Dr Ehret is an associate professor in the Faculty of Education at McGill University. His academic interests focus on developing social theory toward more affective, material, and embodied understandings of literacy and learning with digital media.

His research responds to emerging, global dynamics of sociotechnical change that continue to complicate our emotional experiences of literacy and learning, especially what it means and feels like to be human when our communicative practices are augmented with more-than-human technologies, platforms, and algorithms.

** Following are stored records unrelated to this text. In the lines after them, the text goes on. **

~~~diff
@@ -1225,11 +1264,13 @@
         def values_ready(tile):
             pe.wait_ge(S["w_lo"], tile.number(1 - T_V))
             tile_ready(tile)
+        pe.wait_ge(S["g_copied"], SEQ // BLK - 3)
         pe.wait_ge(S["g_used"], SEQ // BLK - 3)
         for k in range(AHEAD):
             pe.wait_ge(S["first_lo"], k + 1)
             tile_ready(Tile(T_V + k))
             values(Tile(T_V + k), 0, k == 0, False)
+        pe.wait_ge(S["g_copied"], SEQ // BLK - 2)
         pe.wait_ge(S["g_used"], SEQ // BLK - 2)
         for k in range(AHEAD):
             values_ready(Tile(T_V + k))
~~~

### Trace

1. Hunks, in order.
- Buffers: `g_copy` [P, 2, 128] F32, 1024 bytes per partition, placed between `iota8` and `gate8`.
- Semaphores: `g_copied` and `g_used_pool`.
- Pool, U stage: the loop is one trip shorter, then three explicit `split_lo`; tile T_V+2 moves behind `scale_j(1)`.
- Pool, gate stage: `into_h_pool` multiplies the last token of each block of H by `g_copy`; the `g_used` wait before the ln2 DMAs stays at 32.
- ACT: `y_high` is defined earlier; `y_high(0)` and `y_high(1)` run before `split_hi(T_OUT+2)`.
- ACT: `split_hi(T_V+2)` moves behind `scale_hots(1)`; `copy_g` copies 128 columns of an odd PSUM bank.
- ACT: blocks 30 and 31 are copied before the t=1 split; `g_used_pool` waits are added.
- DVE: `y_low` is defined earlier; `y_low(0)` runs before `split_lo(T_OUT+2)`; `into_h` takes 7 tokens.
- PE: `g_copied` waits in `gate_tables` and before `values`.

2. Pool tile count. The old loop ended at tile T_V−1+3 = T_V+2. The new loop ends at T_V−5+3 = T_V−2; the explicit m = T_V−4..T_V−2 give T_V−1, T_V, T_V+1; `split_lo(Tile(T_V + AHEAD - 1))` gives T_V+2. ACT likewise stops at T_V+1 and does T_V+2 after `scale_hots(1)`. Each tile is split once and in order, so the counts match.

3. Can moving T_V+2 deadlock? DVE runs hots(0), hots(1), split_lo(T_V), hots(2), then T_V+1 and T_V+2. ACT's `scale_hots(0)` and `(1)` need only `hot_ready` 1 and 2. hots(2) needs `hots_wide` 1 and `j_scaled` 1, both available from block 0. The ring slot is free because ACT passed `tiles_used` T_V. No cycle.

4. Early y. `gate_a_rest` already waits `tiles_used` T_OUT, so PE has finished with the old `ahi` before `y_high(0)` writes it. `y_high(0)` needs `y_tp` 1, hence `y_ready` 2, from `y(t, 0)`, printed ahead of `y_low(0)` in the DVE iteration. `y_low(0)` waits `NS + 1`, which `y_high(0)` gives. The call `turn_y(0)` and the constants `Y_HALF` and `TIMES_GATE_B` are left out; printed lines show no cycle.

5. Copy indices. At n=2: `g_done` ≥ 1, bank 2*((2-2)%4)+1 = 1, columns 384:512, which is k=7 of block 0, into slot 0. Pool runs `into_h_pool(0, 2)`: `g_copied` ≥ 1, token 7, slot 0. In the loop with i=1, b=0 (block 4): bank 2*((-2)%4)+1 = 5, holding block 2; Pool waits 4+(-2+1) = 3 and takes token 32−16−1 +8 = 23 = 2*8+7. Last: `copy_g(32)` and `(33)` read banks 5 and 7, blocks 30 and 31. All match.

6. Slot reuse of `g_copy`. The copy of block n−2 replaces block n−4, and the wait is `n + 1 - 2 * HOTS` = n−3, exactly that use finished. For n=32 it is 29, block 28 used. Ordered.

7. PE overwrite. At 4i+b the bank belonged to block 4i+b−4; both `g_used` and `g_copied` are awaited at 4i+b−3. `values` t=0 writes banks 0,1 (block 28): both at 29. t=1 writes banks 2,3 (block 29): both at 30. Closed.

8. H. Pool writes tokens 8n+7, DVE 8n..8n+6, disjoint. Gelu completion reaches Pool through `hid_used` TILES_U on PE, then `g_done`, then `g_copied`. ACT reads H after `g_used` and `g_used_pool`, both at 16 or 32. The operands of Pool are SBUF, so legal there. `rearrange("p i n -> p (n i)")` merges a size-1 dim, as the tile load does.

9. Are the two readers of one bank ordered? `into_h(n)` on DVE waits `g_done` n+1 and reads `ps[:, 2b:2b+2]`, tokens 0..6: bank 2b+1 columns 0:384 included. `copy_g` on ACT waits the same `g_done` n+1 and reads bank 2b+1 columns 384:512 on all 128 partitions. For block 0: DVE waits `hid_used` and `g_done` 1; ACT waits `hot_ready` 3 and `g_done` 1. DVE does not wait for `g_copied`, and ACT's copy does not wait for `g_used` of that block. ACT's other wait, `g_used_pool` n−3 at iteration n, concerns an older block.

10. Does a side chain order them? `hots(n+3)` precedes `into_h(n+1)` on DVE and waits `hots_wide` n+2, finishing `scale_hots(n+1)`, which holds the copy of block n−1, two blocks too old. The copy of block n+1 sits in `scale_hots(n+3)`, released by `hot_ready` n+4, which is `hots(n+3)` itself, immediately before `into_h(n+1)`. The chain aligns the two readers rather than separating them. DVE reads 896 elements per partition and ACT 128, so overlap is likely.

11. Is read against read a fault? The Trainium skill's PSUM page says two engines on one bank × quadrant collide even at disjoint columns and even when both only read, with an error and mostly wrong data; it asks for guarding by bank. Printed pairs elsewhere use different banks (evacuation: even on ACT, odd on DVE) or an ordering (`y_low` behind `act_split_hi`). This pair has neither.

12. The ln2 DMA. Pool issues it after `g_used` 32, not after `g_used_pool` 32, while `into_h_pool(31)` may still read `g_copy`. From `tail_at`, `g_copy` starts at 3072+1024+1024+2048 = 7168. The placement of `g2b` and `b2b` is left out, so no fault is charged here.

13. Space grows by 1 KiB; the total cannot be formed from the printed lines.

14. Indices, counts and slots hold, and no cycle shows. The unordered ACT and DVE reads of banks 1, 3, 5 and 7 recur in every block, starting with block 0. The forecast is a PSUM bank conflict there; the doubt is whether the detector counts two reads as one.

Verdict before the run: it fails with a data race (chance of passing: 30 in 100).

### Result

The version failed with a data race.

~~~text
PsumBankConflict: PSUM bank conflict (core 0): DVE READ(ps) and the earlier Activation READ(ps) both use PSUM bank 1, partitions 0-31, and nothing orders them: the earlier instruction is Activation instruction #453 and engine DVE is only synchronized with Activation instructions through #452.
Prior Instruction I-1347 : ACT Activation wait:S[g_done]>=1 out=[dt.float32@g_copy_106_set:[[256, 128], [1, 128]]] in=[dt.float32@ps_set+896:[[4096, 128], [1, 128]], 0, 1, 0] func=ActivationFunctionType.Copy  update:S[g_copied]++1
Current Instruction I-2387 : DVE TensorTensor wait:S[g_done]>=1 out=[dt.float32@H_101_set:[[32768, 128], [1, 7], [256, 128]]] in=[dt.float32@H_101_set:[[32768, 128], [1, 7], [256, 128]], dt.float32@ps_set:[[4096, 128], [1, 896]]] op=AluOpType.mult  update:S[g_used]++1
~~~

Dr Ehret is therefore particularly interested in affective dimensions of learning and literacies in relation to emerging technologies such as extended and virtual reality and artificial intelligence, especially as to how they impact literacy education for adolescents. Dr Ehret’s interest in these areas is equity-driven and includes the co-design of opportunities to learn with emerging technologies alongside communities where such opportunities have been institutionally and systematically constrained. These projects have involved funded work across the US and Canada in contexts such as children’s hospitals, public schools, and public libraries.

His current research includes projects funded by the Social Sciences and Humanities Research Council of Canada on learning and critical literacies in relation to algorithms, algorithmic cultures, and in the context of livestreaming and Esports, or competitive videogaming, in urban youth centres.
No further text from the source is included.